Convert tweet created_at to ISO time format.

Parameters:tweet_time – created_at date of a tweet
Returns:A string of the ISO formatted time.
_wait_for_rules()

Wait for the Redis rules to appear

run(args=None, aLogger=None)

Run method for running a traptor instance. It sets up the logging, connections, grabs the rules from redis, and starts writing data to kafka if enabled.

Parameters:args – CLI arguements, if any.
traptor.traptor.createArgumentParser()

Create and return the parser used for defining and processing CLI arguments.

Returns:ArgumentParser: returns the parser object.
class traptor.traptor.dotdict

dot.notation access to dictionary attributes

traptor.traptor.getAppParamStr(aEnvVar, aDefault=None, aCliArg=None)

Retrieves a string parameter from either the environment var or CLI param that overrides it, using aDefault if neither are defined.

Parameters:
  • aEnvVar (str) – the name of the Environment variable.
  • aDefault (str) – the default value to use if None found.
  • aCliArg (str) – the name of the CLI argument.
Returns:

str: Returns the parameter value to use.

traptor.traptor.getLoggingLevel(aLogLevelArg)

Get the logging level that should be reported.

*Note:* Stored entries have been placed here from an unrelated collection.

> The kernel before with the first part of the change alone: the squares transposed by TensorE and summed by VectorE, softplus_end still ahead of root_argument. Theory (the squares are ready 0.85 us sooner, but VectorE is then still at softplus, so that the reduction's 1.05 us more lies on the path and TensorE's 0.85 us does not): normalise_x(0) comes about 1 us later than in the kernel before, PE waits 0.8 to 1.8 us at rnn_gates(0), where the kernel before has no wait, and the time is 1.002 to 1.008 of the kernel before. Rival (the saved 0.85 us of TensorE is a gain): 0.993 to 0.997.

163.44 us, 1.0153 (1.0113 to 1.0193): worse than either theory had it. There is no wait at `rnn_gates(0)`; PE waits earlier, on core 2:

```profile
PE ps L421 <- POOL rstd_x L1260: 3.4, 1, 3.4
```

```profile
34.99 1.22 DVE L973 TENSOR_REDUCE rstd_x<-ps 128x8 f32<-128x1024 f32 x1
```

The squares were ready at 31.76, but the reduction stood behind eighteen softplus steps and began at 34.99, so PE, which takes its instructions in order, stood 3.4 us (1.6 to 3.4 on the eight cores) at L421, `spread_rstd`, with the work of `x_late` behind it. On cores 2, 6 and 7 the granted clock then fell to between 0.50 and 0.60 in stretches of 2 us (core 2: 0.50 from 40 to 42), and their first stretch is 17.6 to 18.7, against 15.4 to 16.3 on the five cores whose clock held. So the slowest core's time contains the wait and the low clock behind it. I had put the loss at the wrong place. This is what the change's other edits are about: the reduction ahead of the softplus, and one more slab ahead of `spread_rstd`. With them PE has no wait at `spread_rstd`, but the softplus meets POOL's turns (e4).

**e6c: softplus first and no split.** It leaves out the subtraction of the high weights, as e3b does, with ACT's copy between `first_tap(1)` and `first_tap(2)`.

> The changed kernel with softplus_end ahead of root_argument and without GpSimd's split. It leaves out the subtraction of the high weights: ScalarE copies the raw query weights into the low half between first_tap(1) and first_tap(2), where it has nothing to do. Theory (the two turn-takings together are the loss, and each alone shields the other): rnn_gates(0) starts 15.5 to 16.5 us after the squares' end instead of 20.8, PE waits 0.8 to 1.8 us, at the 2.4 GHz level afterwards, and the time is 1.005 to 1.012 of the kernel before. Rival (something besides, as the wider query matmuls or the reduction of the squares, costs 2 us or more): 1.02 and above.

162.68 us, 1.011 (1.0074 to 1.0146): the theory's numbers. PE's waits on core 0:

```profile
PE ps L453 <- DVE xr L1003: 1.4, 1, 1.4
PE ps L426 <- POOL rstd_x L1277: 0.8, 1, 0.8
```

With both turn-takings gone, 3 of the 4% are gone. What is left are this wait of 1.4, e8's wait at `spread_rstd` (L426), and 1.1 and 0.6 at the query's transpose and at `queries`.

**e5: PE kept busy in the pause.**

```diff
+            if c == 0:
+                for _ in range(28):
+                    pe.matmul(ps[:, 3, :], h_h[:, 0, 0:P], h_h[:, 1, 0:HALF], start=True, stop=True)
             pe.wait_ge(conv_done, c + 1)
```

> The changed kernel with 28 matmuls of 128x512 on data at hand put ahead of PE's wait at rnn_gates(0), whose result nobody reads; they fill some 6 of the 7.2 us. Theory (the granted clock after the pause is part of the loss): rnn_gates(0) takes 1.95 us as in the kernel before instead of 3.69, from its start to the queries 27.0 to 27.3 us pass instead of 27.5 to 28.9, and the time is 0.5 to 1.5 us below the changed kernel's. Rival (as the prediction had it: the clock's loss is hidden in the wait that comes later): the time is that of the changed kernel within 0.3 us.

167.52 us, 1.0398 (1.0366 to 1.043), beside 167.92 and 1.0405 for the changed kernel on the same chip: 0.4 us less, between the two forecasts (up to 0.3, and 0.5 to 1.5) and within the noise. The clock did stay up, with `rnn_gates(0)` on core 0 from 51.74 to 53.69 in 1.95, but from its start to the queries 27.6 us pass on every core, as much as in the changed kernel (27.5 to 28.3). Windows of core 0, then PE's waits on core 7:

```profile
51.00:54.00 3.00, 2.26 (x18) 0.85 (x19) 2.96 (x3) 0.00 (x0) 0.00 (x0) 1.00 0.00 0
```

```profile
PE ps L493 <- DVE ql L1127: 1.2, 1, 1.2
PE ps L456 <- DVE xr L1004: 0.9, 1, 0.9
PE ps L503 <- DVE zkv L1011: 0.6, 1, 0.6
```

Parameters:aLogLevelArg (str) – the CLI param
Returns:str: Returns one of the logging levels supported.
traptor.traptor.get_main()

What is our main app called? Not easy to find out. See https://stackoverflow.com/a/35514032

Returns:str: Returns the main filename, path excluded.
traptor.traptor.logExtra(*info_args)

Generate standardized logging information. Arguments can be of types dict|str|Exception.

Returns:dict: Returns the extra param for logger.
traptor.traptor.log_retry_kafka(func, aRetryNum, arg3)

If a retry occurs, log it.

Parameters:
  • func – this function reference.
  • aRetryNum – the retry number.
  • arg3 – unknown decimal value, maybe time since last retry?
traptor.traptor.log_retry_redis(func, aRetryNum, arg3)

If a retry occurs, log it.

Parameters:
  • func – this function reference.
  • aRetryNum – the retry number.
  • arg3 – unknown decimal value, maybe time since last retry?
traptor.traptor.log_retry_twitter(func, aRetryNum, arg3)

If a retry occurs, log it.

Parameters:
  • func – this function reference.
  • aRetryNum – the retry number.
  • arg3 – unknown decimal value, maybe time since last retry?
traptor.traptor.main()

Command line interface to run a traptor instance.

traptor.traptor.merge_dicts(*dict_args)

Given any number of dicts, shallow copy and merge into a new dict, precedence goes to key value pairs in latter dicts. Backwards compatible function; Python 3.5+ equivalent of foo = {**x, **y, **z}

traptor.traptor.sendRuleToRedis(aRedisConn, aRule, aRuleIndex=9223372036854775807)
traptor.traptor.str2bool(v)

Convert a string to a boolean

Return boolean:Returns True if string is a true-type string.